The families of the TWA crash victims want an explanation of what happened now. They want the bodies retrieved now. They want the terrorists punished now, even though no solid proof has yet emerged that terrorists were involved.

Such demands are understandable in the wake of a tragedy, but rage doesn’t heal anything. They must move beyond rage to forgiveness. It is the only cure for pain.

Thus when the families of murder victims Nicole Brown Simpson and her friend, Ronald Goldman, permit their lives to be consumed by the desire to punish O.J. Simpson, who they believe to be the killer, they only increase the misery. They now become victims too, their lives ruined by their determination to find revenge. They can escape the vicious cycle of destruction and self-destruction only by forgiving the perpetrator of the crimes, whoever it may be.

That’s not an easy thing to do. But did not the founder of Christianity offer us a model?”Forgive them, Father, for they know not what they do,”Jesus said from the cross on which he died. How can anyone who claims to be his follower do otherwise?

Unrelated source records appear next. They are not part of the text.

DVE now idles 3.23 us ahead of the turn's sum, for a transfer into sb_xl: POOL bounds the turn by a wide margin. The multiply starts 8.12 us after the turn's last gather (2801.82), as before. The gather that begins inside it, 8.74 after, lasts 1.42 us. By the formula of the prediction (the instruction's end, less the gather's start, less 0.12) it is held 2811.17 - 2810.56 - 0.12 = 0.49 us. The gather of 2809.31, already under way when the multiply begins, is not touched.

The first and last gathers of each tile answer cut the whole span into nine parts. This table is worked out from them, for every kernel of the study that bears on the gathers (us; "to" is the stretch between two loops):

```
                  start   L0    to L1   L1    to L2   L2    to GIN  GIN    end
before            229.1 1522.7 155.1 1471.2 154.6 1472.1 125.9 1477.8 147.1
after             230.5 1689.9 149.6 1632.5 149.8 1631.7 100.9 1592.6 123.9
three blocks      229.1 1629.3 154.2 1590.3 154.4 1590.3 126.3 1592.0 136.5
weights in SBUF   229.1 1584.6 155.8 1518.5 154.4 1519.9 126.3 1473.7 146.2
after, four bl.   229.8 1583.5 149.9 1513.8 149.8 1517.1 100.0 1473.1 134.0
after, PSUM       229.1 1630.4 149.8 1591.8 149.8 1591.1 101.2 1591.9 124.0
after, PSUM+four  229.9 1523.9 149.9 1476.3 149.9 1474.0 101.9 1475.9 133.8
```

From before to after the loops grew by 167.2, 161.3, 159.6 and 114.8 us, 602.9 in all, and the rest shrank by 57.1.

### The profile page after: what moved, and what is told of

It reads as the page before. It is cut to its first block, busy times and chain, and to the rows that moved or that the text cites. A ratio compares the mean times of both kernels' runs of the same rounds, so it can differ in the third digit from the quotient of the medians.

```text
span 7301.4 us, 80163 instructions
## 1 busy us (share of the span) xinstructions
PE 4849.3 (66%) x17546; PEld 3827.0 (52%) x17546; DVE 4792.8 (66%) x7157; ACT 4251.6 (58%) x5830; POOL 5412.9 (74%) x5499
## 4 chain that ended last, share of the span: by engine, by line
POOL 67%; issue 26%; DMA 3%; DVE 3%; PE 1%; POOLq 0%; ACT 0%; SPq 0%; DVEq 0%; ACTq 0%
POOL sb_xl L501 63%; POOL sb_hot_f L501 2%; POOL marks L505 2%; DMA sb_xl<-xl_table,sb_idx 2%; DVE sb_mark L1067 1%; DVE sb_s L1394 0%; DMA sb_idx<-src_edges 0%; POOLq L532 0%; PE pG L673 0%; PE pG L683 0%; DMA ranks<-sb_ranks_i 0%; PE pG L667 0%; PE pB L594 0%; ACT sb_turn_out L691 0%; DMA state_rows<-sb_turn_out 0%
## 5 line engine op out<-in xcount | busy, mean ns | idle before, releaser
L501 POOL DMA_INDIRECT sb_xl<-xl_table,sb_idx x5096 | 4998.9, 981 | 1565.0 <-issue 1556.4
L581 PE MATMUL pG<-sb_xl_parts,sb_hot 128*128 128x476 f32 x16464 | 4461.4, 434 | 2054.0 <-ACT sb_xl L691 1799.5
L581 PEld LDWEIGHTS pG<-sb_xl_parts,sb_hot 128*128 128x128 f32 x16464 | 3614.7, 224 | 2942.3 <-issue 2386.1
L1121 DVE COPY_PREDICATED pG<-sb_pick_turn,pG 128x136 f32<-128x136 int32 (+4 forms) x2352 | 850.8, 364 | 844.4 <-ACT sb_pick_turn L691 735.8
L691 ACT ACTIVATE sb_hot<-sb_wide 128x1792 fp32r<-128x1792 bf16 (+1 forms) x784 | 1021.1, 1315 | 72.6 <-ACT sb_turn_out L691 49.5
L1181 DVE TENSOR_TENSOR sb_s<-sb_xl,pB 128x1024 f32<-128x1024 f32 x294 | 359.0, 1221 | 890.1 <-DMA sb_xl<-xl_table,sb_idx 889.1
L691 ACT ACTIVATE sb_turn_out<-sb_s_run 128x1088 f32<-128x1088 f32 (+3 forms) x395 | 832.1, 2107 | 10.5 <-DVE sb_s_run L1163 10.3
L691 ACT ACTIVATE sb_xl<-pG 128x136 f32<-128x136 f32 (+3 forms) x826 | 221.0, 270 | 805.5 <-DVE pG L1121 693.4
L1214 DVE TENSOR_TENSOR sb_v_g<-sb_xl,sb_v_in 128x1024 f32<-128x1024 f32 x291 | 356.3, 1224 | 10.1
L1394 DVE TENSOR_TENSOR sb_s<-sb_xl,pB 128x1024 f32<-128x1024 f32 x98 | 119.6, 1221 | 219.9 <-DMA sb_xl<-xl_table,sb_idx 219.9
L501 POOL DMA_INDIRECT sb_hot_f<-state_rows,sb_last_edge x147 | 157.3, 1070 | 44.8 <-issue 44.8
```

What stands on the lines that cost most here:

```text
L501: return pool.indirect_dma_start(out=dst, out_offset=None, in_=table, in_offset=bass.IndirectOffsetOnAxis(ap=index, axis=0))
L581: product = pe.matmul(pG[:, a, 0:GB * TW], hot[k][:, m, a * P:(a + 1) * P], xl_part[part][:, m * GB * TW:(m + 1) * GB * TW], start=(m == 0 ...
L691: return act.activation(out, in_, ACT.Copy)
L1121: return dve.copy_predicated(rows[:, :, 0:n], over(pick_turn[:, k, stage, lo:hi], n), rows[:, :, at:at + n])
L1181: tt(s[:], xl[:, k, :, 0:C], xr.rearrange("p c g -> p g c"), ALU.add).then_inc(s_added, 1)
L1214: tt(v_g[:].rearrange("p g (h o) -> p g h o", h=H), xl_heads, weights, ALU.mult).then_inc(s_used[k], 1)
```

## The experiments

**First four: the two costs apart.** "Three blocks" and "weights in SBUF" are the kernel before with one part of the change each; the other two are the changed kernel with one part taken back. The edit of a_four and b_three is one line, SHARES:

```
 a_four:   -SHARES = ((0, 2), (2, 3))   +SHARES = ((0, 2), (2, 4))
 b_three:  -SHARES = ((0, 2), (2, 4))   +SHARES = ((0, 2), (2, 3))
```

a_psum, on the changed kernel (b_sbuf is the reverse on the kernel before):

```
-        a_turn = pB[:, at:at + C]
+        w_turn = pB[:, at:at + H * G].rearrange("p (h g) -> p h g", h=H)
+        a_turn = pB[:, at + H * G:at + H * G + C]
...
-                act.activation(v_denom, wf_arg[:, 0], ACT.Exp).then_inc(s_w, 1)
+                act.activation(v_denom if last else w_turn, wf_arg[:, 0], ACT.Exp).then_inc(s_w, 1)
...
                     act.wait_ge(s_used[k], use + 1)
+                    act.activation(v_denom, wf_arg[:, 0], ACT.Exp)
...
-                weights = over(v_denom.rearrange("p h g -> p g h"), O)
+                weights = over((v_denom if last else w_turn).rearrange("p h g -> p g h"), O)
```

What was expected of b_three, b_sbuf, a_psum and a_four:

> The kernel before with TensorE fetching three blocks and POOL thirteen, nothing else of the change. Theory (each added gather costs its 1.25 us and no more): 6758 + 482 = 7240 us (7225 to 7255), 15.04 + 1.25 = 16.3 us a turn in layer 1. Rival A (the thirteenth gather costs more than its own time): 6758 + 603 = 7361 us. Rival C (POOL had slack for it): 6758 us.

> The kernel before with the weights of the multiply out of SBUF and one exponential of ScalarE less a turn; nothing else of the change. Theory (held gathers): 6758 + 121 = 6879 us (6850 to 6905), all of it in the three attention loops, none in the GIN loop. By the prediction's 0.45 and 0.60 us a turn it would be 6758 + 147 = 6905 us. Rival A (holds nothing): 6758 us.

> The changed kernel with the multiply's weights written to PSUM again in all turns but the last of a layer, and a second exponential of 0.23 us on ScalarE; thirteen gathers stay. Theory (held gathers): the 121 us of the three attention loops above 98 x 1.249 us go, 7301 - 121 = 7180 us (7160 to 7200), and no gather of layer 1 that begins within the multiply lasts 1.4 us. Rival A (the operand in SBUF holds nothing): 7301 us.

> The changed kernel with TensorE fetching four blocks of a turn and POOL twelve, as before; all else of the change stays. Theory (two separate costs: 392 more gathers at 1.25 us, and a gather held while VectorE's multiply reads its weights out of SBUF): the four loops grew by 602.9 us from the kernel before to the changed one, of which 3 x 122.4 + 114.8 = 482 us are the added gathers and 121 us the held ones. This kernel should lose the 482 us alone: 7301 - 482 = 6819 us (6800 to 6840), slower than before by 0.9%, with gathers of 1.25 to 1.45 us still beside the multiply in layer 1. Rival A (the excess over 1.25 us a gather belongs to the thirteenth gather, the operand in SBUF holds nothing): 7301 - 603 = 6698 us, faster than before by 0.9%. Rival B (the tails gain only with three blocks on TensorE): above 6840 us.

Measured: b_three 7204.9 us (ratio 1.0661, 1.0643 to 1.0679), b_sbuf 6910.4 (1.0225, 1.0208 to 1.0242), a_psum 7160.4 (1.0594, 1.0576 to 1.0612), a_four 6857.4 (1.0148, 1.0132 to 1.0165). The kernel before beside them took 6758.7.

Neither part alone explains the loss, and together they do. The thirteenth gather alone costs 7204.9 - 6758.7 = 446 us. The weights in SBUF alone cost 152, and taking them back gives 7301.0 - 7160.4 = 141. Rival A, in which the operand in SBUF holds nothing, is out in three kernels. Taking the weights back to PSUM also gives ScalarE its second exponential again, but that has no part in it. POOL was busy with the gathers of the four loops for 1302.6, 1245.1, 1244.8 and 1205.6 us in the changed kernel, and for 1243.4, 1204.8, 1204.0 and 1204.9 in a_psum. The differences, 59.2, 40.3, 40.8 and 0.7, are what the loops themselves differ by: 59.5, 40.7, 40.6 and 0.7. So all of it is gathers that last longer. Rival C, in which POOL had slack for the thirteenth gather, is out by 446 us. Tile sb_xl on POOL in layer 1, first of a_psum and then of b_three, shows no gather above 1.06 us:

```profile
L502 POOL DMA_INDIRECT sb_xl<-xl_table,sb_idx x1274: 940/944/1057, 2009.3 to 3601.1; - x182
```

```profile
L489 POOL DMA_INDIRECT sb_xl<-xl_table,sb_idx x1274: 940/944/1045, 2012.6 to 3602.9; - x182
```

Jesus was right not only on religious grounds, but on psychological grounds as well. Forgiveness is the only escape from the devastation rage does to the psyche. It is the best way to fight back against the perpetrators of evil. It deprives them of the joy they derive from their actions and offers the victim an escape from their power.

The last time I wrote about this subject, I was deluged with letters that defended revenge, approved of it, praised it. OK, if that’s the way you feel, it’s your privilege. But don’t claim to be Christian. And don’t complain when rage, like a deadly worm, eats away at your happiness and your joy.

What if the person you forgive does not want to be forgiven, does not ask forgiveness, laughs at your forgiveness?


As Jesus advised, heap coals of fire on their heads with your generosity of spirit. What’s important is not how the killer or the terrorist reacts, but how you can save yourself from the ruination of your life. Only forgiveness will do that.

Society does not take forgiveness seriously. It views those who forgive as weird and weak and those who wait eagerly for revenge as strong and good.

But how many of the relatives of murder victims really find peace by attending the execution of the killer? There is precious little satisfaction in such an experience, precious little liberation from grief and rage.

As G.K. Chesterton once remarked, Christianity has not been tried and found wanting. It has been found hard and not tried.

Pope John Paul II may have forgiven his assassin, but he’s the pope. Ordinary people rarely expect the same kind of behavior from themselves.

But there is absolutely no other way.

The deaths of the passengers on the TWA crash were mercifully short. The death of the soul many of their relatives appear to be experiencing will be life-long unless they can go beyond rage and forgive.


I feel sorry for those who died, especially the teens. I feel even more sorry for those who survive because their anger may kill them too, slowly but surely.